Problem requirements: Lines that contain "inputs" are to be copied from the material, every one of them.

──────── Data ────────

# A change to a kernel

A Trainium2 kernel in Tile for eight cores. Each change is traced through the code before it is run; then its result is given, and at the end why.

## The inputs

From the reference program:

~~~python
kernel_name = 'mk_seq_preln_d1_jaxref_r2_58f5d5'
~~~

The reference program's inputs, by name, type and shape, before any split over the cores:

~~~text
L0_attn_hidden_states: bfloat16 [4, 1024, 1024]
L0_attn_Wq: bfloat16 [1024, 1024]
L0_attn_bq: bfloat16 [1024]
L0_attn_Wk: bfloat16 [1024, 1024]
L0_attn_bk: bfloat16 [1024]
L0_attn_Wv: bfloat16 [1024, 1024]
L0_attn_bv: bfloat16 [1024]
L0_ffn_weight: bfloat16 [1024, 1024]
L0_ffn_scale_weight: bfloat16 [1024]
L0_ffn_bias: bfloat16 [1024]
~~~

────────

Solution for this problem:
## The inputs
The reference program's inputs, by name, type and shape, before any split over the cores:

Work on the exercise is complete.